Stimuli-responsive materials with optical change have gained much popularity in recent decades as they are promoted candidates for sensors, logical gates and military camouflage.¹ Wherein, material for electrical stimuli attracted considerable research interest for display application, as the electrical stimuli can be applied rapidly and reversibly. Electrochromism and electrofluorescence are the most important parts in electrical stimuli material field.^2–4 The material can change color or emission fluorescence quickly and reversibly in response to external potential so that they are widely used in smart windows, LED displays and mirrors.^5–7

From the aspect of electrochromic material, yellow-to-transmissive attaches importance to fulfill both of the subtractive primary color sets: cyan–magenta–yellow (CMY) and red–yellow–blue (RYB). A series of highly stable anodic yellow electrochromic polyamides with high contrast of optical transmittance change have synthesized by Guey-Sheng Liou's group.⁸ John R. Reynolds and his co-workers have also designed many yellow electrochromic polymers, which have excellent optical contrast and switching stability.⁹ These materials really provided strategies to explore variety of electrochromic materials, but presented either multicolored change or only simple electrochromic effect. In addition, Eunkyoung Kim's group have designed a series of π-conjugated polymer capable of electrofluorochromic switching and a device containing electrochromic polymer and fluorescent polymer to modulate color and fluorescence respectively.^10,11 Above all, these reported materials are little to achieve the electrofluorescent and electrochromic effect synchronous by one material.
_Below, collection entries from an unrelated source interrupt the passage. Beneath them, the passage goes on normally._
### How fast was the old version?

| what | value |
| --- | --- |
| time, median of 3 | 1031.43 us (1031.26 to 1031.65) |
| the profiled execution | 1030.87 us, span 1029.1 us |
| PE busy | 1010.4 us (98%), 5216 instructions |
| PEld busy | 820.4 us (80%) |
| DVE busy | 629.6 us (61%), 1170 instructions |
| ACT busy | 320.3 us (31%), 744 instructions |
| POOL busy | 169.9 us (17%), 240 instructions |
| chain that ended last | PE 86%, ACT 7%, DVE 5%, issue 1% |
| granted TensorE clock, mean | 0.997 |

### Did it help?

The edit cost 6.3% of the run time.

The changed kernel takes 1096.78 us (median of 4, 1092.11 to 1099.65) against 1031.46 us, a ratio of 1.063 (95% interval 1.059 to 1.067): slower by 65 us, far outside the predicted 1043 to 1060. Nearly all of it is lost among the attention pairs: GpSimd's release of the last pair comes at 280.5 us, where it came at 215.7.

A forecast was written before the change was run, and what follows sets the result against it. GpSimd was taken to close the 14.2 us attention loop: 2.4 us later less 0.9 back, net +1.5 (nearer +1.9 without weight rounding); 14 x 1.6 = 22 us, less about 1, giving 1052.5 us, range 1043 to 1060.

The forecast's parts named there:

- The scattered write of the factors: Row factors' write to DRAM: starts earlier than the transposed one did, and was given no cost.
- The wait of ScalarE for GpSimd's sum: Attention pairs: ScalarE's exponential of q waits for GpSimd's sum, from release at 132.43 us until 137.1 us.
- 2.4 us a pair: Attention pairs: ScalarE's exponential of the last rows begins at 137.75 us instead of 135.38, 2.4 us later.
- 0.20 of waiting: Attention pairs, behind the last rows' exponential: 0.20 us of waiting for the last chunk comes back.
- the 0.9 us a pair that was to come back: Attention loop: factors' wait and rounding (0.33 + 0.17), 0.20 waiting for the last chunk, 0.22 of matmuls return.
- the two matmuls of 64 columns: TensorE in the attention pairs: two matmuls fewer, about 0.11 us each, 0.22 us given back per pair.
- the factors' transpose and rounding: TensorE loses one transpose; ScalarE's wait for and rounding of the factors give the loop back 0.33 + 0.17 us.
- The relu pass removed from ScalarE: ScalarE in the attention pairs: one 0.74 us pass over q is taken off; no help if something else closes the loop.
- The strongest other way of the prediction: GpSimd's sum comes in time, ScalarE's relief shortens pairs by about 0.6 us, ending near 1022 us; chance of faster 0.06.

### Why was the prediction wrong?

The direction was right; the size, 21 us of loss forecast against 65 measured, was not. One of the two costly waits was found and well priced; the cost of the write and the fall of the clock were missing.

Thiophene derivatives with long side chains have been widely used in soluble electrochromic polymer materials, as they exhibited unique advantages such as tunable colors, facial processing procedure, high coloration efficiency and short response time.^12–16 However, these thiophene derivatives polymers have strongly aggregation-caused quenching (ACQ) effect,¹⁷ which limits the fluorescent application in a state of aggregation, such as particles or film. In order to design the above mentioned bifunctional material, oxadiazole derivatives, excellent fluorescent functional molecule,^18,19 was introduced in polymer backbone to act as electrofluorescent functional group. Additionally, color and emission fluorescence of conjugated polymers can be precisely tuned by controlling molecular structure. Some literatures have reported for tuning colors and emission fluorescences of polymers, such as M. Sassi et al. have reviewed the side chains functionalization approach to tune electrochromic colors and Atilla Cihaner successfully controlled the electrochromic colors by adjusting polymer backbone structure.^20,21 Besides, Seogjae Seo' group have reported different electrofluorescent polymers with various fluorophores.²² It is observed that reports about fine tuning of color and fluorescence are really rare. As for solution-processable conducting polymer, the long side alkyl chains could bring obvious steric hindrance, and the resulted distortion of polymer backbone may cause the reduction of average conjugated length, further resulting change of color and fluorescence of functional material.²³ Therefore, adjusting the steric hindrance by varying side chains is an effective way to control color and fluorescence of polymers. Hence similar compounds with different side chains were designed and synthesized to research for functional material with various colors and fluorescences.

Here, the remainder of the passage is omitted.